Después de todo, Araceli y los Ramos no estaban en la misma liga.
—Para ser sincera, en ese entonces hasta llegué a pensar que eras un espía que Araceli había enviado para destruir mi carrera en Astra Aestiva —confesó Sabrina.
El aire pareció congelarse por un instante.
La expresión del rostro de Sebastián se desvaneció lentamente.
Sabrina notó el cambio de inmediato. Recordó lo que él acababa de decir y supuso que no le gustaba que desconfiaran de él.
—En esa época, Araceli me había jugado tantas malas pasadas que ya veía enemigos por todas partes —se apresuró a explicar—. Además, si de verdad te hubiera enviado ella, ¿cómo podría estar yo aquí, tan tranquila?
Cuanto más conocía a Sebastián, más consciente era de lo peligroso que podía ser. Con sus habilidades y su inteligencia, si realmente hubiera querido hacerle daño, ella ya estaría acabada.

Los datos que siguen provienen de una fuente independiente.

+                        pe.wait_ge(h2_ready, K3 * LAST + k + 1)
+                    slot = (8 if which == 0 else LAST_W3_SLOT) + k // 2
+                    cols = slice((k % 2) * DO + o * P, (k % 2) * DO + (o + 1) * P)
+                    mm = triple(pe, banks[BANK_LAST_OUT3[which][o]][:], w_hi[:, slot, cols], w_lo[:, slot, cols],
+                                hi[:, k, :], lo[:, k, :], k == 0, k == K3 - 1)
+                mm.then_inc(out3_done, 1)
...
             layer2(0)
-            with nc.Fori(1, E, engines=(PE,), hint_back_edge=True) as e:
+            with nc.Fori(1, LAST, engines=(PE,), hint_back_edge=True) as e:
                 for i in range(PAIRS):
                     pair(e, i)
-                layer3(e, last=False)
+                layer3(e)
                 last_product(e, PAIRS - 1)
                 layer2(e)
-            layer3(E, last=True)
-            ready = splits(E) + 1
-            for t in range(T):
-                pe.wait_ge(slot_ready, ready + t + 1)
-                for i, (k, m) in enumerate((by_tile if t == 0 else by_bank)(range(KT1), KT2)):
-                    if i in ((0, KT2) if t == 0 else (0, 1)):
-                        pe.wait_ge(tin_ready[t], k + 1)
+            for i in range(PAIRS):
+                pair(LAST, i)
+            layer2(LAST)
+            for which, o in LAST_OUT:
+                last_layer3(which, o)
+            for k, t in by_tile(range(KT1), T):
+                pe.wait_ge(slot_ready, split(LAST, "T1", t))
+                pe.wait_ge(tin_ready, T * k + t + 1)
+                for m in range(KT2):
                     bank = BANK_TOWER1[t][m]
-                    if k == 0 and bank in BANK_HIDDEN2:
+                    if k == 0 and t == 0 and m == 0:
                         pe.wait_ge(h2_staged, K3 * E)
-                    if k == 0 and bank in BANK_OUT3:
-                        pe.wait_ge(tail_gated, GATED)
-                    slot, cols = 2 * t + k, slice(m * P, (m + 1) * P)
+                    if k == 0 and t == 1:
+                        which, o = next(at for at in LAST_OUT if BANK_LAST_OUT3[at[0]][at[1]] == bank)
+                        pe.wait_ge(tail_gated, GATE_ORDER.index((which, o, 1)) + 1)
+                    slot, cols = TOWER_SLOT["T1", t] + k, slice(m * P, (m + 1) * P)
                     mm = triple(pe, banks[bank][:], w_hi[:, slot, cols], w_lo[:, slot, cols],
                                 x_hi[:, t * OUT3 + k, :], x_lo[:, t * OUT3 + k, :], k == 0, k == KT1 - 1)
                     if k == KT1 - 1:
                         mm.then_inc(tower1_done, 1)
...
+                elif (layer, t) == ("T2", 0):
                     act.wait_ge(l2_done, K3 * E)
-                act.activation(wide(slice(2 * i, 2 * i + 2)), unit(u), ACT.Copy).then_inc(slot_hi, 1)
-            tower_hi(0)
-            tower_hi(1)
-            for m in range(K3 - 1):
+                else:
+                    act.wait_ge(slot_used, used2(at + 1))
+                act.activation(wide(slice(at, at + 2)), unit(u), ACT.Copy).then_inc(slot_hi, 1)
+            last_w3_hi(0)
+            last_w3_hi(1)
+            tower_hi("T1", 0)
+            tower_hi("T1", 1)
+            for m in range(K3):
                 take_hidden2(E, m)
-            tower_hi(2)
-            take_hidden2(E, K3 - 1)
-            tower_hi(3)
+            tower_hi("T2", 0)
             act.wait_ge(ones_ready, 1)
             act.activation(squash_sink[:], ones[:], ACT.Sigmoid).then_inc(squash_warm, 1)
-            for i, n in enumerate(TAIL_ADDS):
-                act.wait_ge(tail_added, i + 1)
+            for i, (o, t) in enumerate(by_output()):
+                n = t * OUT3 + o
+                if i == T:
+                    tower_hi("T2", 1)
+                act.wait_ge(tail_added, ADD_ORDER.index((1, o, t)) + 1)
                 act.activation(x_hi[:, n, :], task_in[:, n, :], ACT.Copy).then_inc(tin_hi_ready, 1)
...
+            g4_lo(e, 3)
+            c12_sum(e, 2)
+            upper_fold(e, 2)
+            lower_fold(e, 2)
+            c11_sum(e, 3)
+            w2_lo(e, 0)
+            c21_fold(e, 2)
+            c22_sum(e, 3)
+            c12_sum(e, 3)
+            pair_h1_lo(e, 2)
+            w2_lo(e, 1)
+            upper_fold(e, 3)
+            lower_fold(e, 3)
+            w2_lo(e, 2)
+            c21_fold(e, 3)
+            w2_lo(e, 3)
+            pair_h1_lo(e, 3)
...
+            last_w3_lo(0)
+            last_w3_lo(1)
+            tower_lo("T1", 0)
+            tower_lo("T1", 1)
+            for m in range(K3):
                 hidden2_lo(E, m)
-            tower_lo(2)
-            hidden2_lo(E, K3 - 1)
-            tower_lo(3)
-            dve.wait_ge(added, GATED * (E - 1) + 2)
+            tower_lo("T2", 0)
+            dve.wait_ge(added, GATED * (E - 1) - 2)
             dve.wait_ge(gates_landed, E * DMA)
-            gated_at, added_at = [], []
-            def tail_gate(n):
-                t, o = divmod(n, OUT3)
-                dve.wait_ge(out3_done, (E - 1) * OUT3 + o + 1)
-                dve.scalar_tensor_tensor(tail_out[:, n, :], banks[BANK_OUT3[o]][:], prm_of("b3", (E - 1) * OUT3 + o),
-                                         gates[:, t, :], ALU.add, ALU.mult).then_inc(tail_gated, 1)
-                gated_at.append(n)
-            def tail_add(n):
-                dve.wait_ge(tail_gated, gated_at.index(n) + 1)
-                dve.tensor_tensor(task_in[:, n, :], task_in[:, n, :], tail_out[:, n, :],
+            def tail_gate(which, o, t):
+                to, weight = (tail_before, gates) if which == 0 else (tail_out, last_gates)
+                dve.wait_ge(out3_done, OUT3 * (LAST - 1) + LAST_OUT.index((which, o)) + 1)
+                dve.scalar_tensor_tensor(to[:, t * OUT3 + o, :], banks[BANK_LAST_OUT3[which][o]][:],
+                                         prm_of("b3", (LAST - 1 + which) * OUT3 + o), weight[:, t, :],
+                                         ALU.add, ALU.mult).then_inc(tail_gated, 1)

Sebastián la miró, sus ojos oscuros e indescifrables.
—Sabrina, ¿y si de verdad me hubiera enviado Araceli?
Sabrina, en lugar de negarlo por instinto, lo pensó seriamente por un momento.
—Si ese fuera el caso, entonces solo significaría que tuviste piedad de mí.

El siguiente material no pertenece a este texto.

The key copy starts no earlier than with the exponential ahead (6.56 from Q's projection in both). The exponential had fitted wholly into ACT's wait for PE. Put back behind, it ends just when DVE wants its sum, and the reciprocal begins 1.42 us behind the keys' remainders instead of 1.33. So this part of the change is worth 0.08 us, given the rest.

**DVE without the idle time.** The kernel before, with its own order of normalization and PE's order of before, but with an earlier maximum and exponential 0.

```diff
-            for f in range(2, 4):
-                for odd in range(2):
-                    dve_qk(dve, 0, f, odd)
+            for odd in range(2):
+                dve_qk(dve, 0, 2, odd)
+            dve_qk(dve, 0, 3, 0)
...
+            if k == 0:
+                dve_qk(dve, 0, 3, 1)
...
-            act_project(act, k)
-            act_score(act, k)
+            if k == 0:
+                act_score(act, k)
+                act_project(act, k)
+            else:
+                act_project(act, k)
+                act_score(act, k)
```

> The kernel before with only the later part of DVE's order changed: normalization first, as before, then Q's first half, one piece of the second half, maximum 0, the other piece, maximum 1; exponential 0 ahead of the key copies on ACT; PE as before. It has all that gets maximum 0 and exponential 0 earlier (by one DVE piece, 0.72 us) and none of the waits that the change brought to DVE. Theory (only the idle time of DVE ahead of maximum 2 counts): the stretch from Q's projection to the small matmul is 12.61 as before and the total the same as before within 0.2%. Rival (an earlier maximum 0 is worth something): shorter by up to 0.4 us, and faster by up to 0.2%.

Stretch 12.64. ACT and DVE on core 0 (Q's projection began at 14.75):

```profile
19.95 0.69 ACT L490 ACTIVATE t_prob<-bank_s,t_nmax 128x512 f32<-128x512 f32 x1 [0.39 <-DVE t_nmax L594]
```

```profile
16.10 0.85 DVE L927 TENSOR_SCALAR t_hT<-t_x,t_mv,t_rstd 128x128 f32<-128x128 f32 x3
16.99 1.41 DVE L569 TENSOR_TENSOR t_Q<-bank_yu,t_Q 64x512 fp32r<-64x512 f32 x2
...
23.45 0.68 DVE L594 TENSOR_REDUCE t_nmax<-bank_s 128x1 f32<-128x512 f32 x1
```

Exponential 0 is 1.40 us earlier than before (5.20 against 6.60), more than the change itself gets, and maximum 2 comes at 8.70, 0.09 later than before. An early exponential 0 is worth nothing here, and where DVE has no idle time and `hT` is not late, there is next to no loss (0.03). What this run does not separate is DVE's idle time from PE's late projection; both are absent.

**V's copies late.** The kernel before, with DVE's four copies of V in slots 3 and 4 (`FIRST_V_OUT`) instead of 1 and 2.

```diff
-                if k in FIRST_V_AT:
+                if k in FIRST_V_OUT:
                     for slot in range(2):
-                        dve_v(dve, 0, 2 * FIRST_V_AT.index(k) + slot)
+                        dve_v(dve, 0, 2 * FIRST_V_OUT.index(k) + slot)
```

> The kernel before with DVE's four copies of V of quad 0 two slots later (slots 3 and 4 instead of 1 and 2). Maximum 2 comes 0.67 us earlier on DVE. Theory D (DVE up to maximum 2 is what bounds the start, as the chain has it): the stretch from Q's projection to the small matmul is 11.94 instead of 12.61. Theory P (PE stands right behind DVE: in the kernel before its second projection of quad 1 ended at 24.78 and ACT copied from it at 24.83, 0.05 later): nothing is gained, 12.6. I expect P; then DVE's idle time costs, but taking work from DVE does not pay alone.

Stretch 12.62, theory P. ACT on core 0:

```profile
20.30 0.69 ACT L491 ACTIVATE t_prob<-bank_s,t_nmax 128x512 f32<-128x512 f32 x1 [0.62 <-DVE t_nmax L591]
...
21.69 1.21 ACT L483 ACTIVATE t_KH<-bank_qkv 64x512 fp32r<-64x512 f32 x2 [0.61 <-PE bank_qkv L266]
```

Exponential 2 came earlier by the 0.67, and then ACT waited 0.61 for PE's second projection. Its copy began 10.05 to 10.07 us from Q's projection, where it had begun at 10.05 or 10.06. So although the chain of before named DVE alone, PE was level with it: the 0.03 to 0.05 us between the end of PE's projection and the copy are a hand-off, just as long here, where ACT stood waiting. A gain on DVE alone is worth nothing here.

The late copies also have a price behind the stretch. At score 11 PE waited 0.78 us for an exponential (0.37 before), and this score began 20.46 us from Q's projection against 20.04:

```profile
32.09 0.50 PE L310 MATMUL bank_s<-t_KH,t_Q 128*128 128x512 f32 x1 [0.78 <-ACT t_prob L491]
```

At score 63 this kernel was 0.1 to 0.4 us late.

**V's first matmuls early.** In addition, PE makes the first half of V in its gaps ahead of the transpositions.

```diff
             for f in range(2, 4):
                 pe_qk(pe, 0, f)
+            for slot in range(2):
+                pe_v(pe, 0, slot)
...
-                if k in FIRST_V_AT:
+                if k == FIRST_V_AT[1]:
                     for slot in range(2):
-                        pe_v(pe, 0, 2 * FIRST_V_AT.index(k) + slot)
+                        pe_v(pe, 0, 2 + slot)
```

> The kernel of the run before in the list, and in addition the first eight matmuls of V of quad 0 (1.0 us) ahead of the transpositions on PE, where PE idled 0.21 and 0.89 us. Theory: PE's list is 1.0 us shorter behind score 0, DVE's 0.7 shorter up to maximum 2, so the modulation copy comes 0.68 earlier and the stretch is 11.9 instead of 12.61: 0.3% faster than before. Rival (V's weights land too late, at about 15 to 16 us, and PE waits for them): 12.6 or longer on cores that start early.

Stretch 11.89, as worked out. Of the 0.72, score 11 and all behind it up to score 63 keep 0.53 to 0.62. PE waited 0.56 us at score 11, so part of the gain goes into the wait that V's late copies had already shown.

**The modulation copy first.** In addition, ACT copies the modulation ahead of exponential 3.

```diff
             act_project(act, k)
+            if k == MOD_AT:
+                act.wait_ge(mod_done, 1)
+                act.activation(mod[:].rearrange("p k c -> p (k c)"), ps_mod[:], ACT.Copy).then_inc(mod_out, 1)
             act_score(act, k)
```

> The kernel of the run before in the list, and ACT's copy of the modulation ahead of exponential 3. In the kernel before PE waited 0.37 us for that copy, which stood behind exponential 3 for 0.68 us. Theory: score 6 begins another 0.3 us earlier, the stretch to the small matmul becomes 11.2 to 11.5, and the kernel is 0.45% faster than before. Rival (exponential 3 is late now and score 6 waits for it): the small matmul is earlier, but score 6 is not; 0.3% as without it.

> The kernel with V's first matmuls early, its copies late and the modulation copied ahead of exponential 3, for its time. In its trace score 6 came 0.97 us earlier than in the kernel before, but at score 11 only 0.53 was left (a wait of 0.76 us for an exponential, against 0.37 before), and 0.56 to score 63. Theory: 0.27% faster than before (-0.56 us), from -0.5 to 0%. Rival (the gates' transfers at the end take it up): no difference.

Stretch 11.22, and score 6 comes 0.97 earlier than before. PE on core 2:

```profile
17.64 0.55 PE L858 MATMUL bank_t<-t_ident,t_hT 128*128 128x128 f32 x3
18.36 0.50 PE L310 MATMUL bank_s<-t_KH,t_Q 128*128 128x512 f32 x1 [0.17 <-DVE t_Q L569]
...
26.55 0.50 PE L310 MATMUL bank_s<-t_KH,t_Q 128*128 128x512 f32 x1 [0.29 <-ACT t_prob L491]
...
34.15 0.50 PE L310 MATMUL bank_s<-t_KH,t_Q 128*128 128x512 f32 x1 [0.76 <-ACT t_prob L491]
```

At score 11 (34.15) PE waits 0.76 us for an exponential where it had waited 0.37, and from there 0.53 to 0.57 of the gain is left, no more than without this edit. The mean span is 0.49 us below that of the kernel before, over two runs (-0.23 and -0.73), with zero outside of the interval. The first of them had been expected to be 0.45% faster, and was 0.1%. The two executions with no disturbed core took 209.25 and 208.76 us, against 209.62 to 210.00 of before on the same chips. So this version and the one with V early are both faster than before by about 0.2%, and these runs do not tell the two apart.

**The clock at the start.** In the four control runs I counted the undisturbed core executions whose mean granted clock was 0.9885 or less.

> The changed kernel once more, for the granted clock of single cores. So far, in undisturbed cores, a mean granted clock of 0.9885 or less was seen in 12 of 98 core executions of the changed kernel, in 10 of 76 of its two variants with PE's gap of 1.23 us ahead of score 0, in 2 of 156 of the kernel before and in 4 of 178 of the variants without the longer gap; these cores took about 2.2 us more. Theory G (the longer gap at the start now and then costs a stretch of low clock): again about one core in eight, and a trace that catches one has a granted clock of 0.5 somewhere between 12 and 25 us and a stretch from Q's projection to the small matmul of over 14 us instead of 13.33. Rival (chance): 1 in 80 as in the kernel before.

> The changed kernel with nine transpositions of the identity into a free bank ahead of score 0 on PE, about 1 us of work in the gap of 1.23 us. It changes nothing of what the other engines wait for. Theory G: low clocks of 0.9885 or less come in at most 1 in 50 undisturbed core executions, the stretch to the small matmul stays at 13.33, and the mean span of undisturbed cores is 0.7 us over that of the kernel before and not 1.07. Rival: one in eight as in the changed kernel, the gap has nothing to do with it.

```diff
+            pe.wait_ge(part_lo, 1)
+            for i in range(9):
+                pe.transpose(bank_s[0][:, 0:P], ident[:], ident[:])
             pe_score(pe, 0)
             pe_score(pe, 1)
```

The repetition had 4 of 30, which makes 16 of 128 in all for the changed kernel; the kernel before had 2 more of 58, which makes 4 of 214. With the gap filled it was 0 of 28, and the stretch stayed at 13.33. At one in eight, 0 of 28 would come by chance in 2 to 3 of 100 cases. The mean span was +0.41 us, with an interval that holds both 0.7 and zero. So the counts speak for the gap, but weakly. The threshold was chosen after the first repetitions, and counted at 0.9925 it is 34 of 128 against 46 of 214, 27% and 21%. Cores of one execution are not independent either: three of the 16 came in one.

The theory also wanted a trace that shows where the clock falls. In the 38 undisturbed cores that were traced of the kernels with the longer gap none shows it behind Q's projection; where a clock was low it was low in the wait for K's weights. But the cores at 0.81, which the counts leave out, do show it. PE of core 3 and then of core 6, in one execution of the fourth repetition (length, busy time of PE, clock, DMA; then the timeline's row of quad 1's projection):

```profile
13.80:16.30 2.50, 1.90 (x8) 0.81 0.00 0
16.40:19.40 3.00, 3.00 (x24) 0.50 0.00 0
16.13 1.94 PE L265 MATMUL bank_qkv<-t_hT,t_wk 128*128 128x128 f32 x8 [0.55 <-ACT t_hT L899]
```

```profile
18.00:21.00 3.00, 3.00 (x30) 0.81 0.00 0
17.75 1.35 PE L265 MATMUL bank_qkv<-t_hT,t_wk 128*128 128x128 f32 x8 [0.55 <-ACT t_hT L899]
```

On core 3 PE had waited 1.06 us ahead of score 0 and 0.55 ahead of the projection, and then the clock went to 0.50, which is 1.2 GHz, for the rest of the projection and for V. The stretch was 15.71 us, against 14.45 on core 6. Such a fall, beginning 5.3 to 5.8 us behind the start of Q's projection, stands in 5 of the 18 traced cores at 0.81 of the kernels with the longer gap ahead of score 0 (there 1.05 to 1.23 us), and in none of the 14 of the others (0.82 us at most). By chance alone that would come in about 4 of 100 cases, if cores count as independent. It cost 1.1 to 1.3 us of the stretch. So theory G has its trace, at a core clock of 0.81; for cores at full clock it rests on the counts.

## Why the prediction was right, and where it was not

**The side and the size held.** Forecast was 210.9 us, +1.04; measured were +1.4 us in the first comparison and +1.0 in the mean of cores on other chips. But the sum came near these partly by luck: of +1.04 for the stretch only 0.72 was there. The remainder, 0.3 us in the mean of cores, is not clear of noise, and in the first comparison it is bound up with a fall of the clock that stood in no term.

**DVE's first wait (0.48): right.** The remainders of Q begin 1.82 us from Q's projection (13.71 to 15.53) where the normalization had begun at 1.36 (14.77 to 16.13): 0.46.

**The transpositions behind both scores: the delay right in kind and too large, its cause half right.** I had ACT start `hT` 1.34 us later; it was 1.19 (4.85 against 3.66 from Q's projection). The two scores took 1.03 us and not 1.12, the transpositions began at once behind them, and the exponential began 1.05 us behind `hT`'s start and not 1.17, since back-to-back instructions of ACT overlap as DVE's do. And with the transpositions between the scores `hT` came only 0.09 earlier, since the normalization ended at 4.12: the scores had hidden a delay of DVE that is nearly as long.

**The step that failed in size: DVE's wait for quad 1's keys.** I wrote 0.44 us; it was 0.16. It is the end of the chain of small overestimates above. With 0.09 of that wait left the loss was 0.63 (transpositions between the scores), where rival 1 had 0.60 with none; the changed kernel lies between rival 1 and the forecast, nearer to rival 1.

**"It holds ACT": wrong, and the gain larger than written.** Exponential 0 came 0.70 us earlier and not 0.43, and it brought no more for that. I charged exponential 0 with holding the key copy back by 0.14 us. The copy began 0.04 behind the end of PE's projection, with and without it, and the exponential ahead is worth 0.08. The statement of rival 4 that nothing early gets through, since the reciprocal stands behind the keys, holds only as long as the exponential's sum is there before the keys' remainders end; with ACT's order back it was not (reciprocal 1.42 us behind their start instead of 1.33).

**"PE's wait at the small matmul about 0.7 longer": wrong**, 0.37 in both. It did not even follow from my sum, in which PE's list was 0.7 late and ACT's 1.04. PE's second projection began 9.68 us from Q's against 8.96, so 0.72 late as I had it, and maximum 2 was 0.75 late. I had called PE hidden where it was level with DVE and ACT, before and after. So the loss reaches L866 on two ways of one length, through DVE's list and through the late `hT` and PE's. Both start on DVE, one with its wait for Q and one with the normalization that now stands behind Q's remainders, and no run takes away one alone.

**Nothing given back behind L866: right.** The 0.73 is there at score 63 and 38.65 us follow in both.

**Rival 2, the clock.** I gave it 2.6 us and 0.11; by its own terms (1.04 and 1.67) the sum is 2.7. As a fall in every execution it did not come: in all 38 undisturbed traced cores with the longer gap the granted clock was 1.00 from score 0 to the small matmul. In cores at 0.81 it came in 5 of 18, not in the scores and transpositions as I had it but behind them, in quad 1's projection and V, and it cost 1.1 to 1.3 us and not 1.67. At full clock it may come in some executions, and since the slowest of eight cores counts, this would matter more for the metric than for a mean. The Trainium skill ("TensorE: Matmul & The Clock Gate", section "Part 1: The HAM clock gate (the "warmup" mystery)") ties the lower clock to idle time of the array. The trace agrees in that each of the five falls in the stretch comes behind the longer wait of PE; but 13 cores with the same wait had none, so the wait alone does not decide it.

Las pupilas de Sebastián se dilataron.
Una sensación extraña, indescriptible, se extendió desde su corazón por todo su cuerpo.

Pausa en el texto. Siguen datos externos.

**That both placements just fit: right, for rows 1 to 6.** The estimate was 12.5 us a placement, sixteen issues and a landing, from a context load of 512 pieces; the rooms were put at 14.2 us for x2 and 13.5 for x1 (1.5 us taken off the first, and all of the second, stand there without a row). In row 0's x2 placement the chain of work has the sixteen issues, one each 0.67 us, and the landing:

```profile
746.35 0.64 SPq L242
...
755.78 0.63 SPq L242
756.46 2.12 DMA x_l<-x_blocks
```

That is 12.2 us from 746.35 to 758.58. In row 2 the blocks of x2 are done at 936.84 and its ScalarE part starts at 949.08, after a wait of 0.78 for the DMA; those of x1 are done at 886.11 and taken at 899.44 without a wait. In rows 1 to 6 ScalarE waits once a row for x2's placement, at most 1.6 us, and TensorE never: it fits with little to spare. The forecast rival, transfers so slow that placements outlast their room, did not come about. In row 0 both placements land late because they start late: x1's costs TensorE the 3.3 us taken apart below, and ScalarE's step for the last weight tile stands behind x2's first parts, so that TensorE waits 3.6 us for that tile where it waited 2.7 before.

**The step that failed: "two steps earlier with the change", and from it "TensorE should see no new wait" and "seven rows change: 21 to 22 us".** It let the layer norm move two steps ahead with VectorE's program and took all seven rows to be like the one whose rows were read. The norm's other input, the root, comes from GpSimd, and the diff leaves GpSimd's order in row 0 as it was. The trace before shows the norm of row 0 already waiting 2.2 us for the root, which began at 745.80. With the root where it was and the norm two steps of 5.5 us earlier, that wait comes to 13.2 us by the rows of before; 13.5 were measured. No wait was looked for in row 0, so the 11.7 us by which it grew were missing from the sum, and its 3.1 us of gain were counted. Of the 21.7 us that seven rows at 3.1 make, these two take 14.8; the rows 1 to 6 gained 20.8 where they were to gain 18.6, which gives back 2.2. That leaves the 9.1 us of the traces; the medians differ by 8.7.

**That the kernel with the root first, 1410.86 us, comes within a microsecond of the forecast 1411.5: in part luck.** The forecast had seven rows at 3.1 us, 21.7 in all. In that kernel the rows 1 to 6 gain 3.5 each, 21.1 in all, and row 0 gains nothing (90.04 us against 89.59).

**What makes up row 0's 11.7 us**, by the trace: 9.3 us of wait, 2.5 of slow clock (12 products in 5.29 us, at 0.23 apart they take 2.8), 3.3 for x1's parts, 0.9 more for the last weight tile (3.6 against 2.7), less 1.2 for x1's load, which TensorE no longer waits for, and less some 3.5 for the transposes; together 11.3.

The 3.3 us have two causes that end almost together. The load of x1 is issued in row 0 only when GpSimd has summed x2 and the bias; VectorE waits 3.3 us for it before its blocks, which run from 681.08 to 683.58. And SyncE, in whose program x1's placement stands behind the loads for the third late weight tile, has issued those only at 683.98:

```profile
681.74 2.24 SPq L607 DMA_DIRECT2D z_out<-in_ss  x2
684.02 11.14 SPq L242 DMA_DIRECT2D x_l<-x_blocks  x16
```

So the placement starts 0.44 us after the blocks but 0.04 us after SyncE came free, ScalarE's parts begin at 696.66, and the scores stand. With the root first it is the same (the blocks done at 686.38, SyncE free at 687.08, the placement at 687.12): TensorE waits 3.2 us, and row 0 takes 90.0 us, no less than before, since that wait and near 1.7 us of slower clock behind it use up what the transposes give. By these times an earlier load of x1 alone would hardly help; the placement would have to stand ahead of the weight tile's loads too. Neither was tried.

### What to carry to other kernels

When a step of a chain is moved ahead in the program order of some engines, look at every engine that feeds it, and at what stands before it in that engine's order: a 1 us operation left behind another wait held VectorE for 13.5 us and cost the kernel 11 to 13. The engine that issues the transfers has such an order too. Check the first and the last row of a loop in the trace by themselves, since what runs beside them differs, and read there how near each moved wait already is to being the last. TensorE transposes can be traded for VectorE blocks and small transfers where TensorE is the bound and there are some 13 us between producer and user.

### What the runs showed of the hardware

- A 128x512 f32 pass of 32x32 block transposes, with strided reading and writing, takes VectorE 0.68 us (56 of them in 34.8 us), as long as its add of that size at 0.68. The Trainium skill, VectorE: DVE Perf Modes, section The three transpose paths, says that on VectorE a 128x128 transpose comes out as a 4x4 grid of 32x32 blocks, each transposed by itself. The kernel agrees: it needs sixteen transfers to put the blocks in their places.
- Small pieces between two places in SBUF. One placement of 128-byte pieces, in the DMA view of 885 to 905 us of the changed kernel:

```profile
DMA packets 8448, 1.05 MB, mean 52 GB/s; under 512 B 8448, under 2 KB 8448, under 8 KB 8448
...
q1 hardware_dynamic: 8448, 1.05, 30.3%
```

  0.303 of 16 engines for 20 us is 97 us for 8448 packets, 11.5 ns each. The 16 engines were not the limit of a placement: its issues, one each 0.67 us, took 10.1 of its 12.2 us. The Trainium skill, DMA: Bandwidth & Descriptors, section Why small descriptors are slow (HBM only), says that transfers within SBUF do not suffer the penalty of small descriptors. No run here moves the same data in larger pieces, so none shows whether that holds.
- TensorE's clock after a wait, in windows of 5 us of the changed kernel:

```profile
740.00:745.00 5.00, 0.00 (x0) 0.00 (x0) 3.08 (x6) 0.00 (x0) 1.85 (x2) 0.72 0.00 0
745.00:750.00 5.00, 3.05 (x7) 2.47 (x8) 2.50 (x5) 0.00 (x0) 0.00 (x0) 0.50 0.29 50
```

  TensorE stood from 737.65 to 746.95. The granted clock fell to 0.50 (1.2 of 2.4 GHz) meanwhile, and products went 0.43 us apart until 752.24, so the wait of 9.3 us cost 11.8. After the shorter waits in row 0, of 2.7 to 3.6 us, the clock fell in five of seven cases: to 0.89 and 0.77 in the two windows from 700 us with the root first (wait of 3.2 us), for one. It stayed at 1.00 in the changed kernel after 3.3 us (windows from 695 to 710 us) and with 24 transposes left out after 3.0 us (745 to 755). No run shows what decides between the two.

La respuesta de ella no era la mejor, ni la más conmovedora. Pero, por alguna razón, siempre lograba dar justo en el clavo, hundiéndolo cada vez más en sus sentimientos por ella.
Incapaz de contenerse más, la abrazó de repente.
El cuerpo de Sabrina se tensó, pero no lo apartó.
Dudó unos segundos y luego, levantando una mano, le dio unas suaves palmaditas en la espalda para consolarlo.
—Hache, siempre voy a confiar en ti.
—Sabrina, no merezco tanta confianza —murmuró él con voz grave.
—Incluso si algún día te pones en mi contra, nunca me arrepentiré de haberte conocido —respondió ella.
Por primera vez, Sebastián sintió lo que era estar entre el cielo y el infierno.